External backlinks get the attention, but internal links are the structure search engines use to understand what matters most on your site. Here's how to build that structure deliberately.
Internal linking is one of the few SEO levers entirely within your control — you don't need anyone else's cooperation to fix it, unlike backlinks. Despite that, it's often the most neglected. A deliberate internal linking structure does three things: it helps search engines discover every page, it distributes ranking authority from your strongest pages to newer or weaker ones, and it tells crawlers which pages you consider most important.
Google's crawlers follow links to discover and re-crawl pages, and they also use the number and context of internal links pointing to a page as one signal of relative importance within a site. A page linked from your homepage and a dozen related articles signals more importance than a page only reachable by typing its exact URL. This is sometimes called "link equity" flow — authority isn't infinite, and how you route it internally affects which pages are positioned to rank.

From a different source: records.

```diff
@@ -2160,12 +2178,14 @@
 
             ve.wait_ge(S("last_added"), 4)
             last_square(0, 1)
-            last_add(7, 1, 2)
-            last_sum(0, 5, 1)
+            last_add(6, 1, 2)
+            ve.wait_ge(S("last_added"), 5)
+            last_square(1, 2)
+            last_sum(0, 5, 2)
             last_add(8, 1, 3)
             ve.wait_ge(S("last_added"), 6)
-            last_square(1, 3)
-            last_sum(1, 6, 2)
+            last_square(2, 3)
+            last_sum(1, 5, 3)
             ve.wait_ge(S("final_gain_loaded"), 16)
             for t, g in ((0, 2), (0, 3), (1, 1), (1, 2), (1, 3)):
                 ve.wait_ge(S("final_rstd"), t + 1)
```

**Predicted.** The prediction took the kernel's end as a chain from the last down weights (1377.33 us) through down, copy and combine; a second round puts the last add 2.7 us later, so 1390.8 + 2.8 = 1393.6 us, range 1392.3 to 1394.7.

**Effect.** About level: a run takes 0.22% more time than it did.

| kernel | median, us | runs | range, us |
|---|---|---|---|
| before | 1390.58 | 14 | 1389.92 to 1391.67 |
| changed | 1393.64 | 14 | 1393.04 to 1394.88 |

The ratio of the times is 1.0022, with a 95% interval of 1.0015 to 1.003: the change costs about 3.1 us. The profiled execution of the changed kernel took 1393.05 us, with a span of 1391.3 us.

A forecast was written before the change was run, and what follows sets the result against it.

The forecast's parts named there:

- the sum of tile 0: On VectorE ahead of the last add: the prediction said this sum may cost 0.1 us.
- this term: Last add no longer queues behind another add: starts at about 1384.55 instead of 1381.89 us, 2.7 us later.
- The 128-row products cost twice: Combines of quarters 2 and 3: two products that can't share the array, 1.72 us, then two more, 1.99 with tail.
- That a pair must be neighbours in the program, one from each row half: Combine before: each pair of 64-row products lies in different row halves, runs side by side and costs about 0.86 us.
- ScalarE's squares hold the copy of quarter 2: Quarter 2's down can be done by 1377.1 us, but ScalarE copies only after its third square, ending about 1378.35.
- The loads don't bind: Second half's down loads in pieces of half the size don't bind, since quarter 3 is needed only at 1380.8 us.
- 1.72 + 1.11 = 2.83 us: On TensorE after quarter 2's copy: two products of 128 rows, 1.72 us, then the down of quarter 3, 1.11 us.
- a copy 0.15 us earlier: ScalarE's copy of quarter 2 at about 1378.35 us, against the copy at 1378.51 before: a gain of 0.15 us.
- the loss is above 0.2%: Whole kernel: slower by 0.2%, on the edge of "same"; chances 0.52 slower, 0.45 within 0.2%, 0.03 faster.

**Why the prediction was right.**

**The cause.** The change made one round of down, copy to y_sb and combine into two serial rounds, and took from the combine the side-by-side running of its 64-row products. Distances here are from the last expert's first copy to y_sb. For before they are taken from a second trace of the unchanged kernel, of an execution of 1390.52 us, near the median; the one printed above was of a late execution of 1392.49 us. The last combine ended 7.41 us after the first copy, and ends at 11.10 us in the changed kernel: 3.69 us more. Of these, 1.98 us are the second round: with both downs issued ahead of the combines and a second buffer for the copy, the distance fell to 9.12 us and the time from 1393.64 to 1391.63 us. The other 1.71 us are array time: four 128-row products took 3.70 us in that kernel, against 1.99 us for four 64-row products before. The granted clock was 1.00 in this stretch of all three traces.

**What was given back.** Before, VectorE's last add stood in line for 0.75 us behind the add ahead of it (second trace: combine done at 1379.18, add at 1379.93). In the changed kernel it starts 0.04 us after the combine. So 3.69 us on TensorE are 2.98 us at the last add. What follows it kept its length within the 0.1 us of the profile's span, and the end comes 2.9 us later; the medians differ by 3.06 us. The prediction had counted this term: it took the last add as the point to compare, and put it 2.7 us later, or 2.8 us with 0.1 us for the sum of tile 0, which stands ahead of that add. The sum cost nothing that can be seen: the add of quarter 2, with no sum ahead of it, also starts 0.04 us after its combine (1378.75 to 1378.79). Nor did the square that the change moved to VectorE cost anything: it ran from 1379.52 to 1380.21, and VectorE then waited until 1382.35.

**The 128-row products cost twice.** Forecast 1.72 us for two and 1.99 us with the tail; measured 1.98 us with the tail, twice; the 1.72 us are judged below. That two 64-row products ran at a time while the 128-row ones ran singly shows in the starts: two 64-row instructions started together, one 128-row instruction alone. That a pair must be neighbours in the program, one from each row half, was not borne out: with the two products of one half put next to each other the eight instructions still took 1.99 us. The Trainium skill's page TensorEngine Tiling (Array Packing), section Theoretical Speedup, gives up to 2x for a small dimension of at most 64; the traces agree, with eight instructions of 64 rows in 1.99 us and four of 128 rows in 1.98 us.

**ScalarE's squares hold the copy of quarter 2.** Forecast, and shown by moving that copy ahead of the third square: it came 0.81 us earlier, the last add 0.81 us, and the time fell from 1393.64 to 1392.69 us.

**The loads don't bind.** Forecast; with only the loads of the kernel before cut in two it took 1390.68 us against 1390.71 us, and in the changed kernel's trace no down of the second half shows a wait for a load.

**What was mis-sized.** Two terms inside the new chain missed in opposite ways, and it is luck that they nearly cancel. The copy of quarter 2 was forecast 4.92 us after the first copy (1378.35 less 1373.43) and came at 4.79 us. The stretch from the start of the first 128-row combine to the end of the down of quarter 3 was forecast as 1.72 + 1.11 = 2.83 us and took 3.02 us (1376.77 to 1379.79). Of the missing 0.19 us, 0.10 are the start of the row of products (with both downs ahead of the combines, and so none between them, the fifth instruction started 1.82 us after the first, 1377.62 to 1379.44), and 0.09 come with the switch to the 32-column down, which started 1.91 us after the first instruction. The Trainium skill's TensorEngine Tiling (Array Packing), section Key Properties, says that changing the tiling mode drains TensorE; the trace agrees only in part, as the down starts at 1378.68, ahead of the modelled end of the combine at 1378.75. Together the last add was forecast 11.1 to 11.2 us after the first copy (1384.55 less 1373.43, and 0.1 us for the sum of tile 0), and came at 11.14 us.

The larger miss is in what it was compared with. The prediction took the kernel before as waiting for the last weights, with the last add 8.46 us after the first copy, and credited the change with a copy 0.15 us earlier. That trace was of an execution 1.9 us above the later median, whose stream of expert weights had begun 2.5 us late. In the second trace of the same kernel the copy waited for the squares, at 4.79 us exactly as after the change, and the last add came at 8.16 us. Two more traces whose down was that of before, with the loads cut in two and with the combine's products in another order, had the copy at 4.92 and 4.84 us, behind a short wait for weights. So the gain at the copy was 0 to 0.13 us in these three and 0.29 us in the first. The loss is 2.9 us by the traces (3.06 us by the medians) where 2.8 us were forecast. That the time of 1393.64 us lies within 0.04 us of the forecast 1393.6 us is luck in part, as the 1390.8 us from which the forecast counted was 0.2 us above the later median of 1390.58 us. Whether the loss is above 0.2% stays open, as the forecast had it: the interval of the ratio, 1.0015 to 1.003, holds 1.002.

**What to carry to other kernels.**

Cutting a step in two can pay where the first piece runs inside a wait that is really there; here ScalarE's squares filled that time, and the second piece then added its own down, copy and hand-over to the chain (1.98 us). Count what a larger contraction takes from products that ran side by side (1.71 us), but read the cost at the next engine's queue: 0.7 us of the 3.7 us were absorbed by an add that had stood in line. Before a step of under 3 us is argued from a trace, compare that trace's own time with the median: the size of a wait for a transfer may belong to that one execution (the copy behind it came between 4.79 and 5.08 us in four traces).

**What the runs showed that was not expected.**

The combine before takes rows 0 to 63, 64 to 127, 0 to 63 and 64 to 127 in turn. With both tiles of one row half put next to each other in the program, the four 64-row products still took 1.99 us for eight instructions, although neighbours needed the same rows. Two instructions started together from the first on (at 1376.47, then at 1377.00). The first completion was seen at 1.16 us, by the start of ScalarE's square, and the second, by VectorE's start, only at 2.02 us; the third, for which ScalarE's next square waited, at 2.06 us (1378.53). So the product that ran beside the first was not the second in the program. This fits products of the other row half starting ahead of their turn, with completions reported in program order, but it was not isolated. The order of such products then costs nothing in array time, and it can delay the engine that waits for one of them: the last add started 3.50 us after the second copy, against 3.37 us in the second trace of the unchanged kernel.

The most effective structure is a clear hub-and-spoke model: a small number of pillar pages (broad, comprehensive topics) link out to many supporting pages (specific subtopics), and those supporting pages link back up to the pillar and across to each other where relevant. On this site, the Schema Generator tool page acts as a hub for everything related to structured data, linking out to the dedicated JSON-LD guide and back to related tools like the GEO Readiness Audit.
Generic anchor text like "click here" or "read more" wastes a link's topical signal. Descriptive anchor text — "see our guide to canonical tags" rather than "learn more" — tells both users and search engines what the destination page is about before they arrive. This doesn't mean stuffing exact-match keywords into every link; it means writing anchors the way you'd describe the destination to a colleague.

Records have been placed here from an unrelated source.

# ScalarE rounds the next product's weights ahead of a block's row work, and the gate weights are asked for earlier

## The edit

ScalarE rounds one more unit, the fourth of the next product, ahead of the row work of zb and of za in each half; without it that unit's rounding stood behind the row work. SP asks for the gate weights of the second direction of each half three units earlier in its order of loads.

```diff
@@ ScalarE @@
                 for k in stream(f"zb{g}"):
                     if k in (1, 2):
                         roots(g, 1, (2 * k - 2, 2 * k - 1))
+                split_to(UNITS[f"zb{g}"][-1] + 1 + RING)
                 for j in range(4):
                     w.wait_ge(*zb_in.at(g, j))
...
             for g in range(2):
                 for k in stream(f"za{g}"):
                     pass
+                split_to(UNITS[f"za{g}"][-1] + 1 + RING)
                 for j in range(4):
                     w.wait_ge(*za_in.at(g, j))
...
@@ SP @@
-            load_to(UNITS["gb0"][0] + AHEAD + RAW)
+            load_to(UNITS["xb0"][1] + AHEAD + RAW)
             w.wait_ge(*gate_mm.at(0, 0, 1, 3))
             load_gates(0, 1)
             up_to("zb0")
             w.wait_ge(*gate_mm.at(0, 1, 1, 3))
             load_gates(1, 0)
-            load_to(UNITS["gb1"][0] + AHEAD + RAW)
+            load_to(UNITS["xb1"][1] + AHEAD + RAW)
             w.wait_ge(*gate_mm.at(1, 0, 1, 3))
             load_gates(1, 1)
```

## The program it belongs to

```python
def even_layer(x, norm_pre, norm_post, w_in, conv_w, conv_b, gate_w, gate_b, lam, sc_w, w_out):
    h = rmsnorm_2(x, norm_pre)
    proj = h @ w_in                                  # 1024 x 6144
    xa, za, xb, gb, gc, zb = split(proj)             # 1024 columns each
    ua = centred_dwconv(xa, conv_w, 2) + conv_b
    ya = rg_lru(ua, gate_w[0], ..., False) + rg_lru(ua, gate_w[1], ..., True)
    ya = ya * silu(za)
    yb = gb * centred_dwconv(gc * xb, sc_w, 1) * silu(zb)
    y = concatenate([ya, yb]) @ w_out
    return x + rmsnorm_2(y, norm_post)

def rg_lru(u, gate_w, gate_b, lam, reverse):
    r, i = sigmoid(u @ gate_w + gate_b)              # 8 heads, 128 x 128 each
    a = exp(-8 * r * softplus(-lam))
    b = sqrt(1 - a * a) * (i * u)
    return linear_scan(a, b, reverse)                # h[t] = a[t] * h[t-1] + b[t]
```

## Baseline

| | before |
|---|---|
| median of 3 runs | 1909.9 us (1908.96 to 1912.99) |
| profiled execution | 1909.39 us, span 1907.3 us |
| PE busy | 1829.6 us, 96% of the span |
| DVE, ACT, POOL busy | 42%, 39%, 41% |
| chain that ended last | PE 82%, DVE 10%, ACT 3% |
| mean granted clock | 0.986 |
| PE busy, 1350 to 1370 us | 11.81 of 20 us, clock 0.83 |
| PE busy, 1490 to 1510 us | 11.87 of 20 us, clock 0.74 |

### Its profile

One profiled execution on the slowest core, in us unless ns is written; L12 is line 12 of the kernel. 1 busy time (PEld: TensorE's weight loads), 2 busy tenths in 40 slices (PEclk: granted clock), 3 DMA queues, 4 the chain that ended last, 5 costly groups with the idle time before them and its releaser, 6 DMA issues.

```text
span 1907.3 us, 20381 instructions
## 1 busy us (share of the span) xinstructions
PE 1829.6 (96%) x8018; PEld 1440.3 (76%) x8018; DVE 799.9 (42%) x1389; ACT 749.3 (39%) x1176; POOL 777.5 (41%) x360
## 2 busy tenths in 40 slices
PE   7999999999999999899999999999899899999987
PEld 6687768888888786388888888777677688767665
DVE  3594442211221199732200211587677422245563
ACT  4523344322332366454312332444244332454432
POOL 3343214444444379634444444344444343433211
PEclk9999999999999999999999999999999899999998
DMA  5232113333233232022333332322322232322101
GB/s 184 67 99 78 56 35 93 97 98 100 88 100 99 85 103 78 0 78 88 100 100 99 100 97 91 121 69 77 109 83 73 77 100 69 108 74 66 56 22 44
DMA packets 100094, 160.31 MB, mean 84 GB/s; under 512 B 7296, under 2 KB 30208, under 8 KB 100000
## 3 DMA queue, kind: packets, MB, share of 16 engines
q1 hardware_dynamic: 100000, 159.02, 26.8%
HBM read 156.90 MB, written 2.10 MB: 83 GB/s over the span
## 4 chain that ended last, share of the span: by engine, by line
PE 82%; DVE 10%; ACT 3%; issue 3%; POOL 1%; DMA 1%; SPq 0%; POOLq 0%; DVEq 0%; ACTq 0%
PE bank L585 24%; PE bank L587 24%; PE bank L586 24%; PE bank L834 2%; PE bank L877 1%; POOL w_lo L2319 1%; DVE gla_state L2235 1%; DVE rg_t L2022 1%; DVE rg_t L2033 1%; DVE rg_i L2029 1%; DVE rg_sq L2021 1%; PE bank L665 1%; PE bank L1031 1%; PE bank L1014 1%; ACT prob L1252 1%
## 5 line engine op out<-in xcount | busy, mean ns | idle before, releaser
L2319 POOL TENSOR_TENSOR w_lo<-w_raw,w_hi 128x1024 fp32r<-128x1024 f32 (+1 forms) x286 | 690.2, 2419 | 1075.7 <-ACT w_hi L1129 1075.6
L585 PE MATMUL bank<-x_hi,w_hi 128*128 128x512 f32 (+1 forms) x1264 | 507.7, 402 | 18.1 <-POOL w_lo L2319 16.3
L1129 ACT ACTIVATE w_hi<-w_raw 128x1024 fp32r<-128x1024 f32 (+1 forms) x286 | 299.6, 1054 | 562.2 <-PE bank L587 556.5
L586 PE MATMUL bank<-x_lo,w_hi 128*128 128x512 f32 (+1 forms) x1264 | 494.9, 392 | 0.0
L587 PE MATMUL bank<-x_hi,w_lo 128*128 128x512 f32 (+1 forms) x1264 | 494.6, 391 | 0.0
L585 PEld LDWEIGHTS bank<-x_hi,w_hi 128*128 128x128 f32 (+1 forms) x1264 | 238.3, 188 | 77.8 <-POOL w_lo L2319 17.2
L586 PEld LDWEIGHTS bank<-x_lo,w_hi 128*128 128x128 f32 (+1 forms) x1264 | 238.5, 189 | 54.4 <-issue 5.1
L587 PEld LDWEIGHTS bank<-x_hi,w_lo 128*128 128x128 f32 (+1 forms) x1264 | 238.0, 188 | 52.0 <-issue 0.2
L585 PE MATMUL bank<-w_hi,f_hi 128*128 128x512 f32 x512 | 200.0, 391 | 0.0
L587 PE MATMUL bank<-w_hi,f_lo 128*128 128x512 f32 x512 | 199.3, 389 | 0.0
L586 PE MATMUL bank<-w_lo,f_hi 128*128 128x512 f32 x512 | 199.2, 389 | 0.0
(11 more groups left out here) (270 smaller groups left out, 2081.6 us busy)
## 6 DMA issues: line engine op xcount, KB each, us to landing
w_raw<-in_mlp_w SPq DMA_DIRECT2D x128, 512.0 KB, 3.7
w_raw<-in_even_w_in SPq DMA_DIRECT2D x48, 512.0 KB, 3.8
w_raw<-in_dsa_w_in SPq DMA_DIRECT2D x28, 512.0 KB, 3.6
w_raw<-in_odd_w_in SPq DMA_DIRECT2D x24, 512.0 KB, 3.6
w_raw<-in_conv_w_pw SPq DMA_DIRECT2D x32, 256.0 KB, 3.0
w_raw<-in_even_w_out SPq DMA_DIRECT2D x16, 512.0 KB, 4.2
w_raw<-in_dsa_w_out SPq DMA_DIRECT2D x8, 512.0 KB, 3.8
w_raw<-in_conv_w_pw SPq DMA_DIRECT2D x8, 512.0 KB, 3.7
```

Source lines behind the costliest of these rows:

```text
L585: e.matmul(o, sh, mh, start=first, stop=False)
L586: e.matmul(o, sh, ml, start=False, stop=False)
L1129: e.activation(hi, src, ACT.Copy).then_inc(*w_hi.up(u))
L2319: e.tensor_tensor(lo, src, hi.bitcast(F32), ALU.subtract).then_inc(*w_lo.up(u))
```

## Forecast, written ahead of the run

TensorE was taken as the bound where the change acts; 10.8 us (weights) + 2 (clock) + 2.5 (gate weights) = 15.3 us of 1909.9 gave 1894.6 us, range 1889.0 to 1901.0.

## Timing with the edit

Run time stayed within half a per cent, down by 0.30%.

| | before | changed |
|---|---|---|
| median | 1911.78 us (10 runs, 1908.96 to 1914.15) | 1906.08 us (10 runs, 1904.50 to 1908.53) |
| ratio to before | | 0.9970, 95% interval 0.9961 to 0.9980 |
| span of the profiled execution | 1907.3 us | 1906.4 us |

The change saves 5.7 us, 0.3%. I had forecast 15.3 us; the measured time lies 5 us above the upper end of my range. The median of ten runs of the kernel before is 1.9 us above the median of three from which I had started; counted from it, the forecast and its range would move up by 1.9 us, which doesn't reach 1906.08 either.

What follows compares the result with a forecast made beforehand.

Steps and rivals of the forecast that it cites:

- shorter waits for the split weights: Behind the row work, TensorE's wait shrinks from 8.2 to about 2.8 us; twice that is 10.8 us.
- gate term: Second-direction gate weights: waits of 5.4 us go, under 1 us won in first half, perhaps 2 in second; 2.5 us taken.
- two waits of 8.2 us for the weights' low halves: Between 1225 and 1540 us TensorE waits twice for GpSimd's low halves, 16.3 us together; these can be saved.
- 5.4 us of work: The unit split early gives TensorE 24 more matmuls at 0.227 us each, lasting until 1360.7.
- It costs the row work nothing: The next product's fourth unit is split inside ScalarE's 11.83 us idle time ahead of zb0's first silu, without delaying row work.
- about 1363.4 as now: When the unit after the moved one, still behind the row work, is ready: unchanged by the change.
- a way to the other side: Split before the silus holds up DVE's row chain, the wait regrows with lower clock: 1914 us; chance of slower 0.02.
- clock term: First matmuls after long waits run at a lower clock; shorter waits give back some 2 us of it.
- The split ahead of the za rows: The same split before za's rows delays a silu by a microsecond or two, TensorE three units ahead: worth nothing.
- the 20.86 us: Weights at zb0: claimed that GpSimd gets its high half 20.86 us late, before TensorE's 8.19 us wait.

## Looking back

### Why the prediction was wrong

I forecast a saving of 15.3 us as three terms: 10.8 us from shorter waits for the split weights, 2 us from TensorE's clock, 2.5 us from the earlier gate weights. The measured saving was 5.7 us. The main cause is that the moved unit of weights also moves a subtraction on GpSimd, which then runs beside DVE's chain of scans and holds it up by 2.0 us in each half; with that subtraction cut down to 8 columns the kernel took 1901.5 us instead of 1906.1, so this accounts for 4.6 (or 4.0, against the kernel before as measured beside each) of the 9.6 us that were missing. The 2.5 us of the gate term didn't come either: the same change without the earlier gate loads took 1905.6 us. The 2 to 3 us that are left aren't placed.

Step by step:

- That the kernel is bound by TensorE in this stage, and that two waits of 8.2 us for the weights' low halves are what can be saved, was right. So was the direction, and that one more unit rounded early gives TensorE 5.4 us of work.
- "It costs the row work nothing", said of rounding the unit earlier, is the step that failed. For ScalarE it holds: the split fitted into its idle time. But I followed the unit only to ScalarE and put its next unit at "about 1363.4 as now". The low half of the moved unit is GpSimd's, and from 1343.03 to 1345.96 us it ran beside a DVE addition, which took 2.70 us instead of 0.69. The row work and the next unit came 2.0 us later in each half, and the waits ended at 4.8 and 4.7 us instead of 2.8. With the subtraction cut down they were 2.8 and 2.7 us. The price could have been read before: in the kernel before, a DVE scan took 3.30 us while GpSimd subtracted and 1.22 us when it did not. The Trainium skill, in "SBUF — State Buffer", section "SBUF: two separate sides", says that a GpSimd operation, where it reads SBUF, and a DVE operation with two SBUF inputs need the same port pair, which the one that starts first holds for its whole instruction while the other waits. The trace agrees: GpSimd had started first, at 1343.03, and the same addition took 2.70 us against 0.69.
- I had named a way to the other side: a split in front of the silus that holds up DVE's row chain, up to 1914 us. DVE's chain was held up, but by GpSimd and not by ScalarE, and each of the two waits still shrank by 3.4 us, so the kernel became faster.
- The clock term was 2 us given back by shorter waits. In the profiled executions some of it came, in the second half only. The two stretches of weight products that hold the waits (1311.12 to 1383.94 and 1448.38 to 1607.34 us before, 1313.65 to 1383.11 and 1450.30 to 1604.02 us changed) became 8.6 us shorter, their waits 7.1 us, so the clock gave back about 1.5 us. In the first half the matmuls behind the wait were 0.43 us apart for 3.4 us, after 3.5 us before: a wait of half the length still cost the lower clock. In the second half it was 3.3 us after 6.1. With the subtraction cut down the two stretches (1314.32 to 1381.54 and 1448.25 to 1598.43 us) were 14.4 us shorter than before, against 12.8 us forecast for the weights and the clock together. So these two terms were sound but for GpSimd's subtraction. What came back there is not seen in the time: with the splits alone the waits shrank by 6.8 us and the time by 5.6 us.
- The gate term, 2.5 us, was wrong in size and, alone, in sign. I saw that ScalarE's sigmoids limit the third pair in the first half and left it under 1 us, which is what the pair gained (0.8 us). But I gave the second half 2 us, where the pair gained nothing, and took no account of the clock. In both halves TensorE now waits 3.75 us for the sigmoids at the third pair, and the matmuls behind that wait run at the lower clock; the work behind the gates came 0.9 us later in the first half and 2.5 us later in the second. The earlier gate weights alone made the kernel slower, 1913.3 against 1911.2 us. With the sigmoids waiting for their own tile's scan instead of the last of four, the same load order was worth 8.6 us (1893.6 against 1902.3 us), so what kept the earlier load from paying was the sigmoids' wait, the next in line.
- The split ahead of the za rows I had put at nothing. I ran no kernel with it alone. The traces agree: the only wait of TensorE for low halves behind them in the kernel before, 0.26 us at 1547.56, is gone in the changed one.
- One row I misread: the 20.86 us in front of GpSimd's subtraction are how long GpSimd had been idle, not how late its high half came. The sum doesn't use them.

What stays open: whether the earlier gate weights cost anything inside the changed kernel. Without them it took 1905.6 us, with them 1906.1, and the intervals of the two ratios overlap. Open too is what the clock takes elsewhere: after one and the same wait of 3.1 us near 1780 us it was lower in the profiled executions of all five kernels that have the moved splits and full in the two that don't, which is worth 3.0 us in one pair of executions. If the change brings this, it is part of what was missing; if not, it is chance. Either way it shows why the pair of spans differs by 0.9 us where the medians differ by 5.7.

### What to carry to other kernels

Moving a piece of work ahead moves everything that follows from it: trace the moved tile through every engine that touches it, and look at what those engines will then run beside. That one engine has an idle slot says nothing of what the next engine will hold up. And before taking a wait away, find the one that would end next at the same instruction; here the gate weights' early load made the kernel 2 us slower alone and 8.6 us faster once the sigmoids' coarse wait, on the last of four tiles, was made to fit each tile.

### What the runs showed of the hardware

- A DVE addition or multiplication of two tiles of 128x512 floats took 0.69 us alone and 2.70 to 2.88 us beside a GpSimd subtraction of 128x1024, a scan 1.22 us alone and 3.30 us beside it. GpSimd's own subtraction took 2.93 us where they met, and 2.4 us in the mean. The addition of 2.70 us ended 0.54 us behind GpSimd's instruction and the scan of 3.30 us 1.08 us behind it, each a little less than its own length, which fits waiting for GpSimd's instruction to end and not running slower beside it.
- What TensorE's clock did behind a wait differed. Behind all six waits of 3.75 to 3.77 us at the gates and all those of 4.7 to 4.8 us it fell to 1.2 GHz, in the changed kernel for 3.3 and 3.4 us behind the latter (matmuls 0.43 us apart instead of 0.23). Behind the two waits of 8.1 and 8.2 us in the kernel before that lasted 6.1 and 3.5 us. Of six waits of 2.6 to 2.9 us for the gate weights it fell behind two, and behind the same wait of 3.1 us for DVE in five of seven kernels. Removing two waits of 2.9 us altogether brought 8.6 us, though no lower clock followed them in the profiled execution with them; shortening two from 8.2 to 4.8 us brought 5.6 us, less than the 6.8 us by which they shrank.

Breadcrumb navigation (Home > Category > Page) serves two purposes simultaneously: it gives users a clear sense of where they are in a site hierarchy, and it gives search engines an explicit, machine-readable structure when paired with BreadcrumbList schema. The Schema Generator can produce this markup directly — it's one of the lowest-effort, highest-clarity structured data additions a site can make.
A well-linked site doesn't need to be large to perform well — it needs every page to be reachable, contextually connected to related content, and clearly positioned within a logical hierarchy. That structure is free to build and compounds in value as you add more content on top of it.